Task to complete:
Please quote exactly the lines below from the line containing "12. Tail and" to the line containing "13. Rotation of", both lines included, and nothing else.

Recorded data:
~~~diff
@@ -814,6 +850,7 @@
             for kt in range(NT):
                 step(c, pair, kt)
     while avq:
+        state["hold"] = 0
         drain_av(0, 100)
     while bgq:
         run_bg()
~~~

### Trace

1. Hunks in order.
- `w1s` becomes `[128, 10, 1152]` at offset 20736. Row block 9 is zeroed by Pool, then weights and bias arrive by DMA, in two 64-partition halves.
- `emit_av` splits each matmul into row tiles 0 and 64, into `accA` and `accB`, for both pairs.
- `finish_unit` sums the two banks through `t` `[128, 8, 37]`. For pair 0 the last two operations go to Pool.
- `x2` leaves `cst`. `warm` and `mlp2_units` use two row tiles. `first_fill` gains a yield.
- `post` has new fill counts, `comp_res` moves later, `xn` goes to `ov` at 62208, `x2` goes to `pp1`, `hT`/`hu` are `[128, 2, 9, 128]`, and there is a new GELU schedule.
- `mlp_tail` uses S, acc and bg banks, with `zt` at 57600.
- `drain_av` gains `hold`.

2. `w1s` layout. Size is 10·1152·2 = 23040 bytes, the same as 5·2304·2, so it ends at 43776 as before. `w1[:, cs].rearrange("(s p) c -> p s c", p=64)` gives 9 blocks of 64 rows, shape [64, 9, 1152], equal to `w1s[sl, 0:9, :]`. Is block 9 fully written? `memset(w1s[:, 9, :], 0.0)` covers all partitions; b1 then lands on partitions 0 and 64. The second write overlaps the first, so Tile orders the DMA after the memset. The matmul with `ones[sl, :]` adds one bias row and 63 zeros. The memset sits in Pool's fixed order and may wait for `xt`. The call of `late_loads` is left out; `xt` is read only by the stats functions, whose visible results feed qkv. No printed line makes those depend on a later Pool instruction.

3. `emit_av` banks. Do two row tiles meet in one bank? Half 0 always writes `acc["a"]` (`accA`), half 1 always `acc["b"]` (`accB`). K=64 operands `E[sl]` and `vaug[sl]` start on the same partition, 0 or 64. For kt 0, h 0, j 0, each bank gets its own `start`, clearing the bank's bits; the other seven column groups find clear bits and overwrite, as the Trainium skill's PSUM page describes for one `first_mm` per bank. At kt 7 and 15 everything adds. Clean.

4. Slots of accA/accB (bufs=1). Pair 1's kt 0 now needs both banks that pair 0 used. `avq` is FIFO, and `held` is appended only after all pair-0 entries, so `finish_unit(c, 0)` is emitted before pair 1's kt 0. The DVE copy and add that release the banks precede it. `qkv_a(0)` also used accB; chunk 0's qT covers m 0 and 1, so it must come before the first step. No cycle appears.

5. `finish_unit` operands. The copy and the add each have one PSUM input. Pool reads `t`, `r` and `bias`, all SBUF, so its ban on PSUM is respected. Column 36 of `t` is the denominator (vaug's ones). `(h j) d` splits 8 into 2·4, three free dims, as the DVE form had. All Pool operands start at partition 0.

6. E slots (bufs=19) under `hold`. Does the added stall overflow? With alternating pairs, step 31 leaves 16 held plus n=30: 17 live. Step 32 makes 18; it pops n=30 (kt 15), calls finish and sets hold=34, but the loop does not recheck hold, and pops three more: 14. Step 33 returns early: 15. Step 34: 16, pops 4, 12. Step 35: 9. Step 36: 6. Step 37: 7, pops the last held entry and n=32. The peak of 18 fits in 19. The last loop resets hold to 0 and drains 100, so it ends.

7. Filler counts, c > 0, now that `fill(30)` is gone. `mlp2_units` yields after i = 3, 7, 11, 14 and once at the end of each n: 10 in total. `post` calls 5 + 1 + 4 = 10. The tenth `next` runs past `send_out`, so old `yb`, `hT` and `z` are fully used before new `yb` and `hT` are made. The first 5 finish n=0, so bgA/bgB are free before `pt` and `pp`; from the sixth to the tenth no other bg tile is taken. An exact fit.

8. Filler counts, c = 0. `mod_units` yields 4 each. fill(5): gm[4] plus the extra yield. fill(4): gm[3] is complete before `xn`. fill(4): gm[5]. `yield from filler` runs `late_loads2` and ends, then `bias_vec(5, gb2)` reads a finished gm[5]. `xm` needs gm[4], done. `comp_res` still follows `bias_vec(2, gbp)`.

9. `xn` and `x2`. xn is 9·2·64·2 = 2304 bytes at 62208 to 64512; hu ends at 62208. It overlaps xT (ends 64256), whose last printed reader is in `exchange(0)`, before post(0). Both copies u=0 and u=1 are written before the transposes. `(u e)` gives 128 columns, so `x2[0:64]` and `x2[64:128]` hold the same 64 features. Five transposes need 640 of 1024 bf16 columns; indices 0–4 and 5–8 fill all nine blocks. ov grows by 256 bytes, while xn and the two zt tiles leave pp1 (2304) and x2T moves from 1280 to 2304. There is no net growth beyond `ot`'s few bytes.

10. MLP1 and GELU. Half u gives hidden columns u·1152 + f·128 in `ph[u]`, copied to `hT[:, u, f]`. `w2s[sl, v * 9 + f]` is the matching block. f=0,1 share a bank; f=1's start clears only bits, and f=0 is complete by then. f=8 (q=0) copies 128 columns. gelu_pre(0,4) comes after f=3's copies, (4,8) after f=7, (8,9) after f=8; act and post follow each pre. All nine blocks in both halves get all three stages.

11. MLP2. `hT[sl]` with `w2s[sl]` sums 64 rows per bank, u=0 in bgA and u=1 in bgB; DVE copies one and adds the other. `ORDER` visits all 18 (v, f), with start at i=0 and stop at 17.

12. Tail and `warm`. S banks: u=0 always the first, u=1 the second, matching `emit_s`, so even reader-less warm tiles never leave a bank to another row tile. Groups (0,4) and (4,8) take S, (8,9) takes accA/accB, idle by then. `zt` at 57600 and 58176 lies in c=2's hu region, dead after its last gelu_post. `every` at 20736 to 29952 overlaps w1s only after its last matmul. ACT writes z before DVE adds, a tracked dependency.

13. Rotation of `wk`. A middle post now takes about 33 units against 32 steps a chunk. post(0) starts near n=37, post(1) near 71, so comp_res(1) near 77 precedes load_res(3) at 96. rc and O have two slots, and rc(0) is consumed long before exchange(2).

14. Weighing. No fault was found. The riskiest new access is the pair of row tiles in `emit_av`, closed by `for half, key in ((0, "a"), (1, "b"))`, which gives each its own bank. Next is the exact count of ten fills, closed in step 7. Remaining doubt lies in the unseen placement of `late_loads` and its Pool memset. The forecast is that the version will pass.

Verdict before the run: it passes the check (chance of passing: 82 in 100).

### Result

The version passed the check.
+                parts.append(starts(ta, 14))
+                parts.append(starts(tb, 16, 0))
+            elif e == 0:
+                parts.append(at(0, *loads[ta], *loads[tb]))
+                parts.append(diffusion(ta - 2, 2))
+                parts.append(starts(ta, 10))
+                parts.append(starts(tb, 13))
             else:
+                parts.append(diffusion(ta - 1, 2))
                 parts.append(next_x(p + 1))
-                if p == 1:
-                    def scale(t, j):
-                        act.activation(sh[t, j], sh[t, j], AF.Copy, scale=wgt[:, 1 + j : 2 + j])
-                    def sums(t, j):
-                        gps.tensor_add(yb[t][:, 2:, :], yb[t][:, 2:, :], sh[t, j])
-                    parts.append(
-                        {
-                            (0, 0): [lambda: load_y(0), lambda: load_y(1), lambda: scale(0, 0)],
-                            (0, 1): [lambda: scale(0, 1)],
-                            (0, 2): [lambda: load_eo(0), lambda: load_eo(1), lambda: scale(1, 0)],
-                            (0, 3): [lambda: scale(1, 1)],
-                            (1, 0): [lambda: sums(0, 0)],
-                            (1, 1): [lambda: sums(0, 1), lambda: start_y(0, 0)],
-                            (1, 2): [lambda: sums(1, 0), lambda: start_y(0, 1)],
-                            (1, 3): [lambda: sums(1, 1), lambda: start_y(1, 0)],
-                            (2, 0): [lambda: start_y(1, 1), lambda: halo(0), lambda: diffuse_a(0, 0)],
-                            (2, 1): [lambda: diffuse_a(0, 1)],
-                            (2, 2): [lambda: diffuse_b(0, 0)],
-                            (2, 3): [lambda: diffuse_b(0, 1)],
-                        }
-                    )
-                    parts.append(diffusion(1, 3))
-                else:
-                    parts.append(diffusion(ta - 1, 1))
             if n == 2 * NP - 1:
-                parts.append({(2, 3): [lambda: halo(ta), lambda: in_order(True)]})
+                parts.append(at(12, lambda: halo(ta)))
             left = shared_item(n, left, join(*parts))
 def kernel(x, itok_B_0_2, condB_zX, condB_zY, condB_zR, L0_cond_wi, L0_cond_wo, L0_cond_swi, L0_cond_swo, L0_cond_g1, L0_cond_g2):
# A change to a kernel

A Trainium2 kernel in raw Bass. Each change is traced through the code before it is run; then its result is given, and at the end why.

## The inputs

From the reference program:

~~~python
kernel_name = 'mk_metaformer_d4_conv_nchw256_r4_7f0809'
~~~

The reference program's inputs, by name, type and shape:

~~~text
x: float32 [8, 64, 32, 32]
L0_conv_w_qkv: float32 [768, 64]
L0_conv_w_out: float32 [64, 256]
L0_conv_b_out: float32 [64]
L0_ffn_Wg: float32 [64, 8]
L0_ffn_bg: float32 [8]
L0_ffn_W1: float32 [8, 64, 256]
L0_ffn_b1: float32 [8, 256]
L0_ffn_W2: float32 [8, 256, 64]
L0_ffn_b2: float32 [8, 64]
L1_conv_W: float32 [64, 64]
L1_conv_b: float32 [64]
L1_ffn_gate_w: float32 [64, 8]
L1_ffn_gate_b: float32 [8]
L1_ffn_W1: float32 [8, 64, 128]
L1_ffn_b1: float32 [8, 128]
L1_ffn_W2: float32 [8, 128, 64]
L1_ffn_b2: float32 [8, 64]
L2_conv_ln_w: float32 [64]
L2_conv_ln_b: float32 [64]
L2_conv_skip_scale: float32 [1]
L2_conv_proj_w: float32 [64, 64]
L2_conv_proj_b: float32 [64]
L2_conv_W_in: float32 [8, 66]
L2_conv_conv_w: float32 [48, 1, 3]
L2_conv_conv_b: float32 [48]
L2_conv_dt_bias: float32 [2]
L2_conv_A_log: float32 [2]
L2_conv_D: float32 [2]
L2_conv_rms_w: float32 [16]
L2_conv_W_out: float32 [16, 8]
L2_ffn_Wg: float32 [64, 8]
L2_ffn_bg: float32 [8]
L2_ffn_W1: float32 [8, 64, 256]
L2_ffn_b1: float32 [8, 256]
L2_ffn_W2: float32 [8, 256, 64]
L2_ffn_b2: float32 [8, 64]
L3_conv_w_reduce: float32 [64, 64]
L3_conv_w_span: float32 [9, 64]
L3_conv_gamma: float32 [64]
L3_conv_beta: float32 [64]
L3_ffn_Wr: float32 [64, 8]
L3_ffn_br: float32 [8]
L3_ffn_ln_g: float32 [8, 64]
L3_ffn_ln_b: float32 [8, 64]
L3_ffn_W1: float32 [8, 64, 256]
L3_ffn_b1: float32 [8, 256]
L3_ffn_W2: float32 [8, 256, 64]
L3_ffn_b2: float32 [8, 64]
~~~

Written solution:
12. Tail and `warm`. S banks: u=0 always the first, u=1 the second, matching `emit_s`, so even reader-less warm tiles never leave a bank to another row tile. Groups (0,4) and (4,8) take S, (8,9) takes accA/accB, idle by then. `zt` at 57600 and 58176 lies in c=2's hu region, dead after its last gelu_post. `every` at 20736 to 29952 overlaps w1s only after its last matmul. ACT writes z before DVE adds, a tracked dependency.

13. Rotation of `wk`. A middle post now takes about 33 units against 32 steps a chunk. post(0) starts near n=37, post(1) near 71, so comp_res(1) near 77 precedes load_res(3) at 96. rc and O have two slots, and rc(0) is consumed long before exchange(2).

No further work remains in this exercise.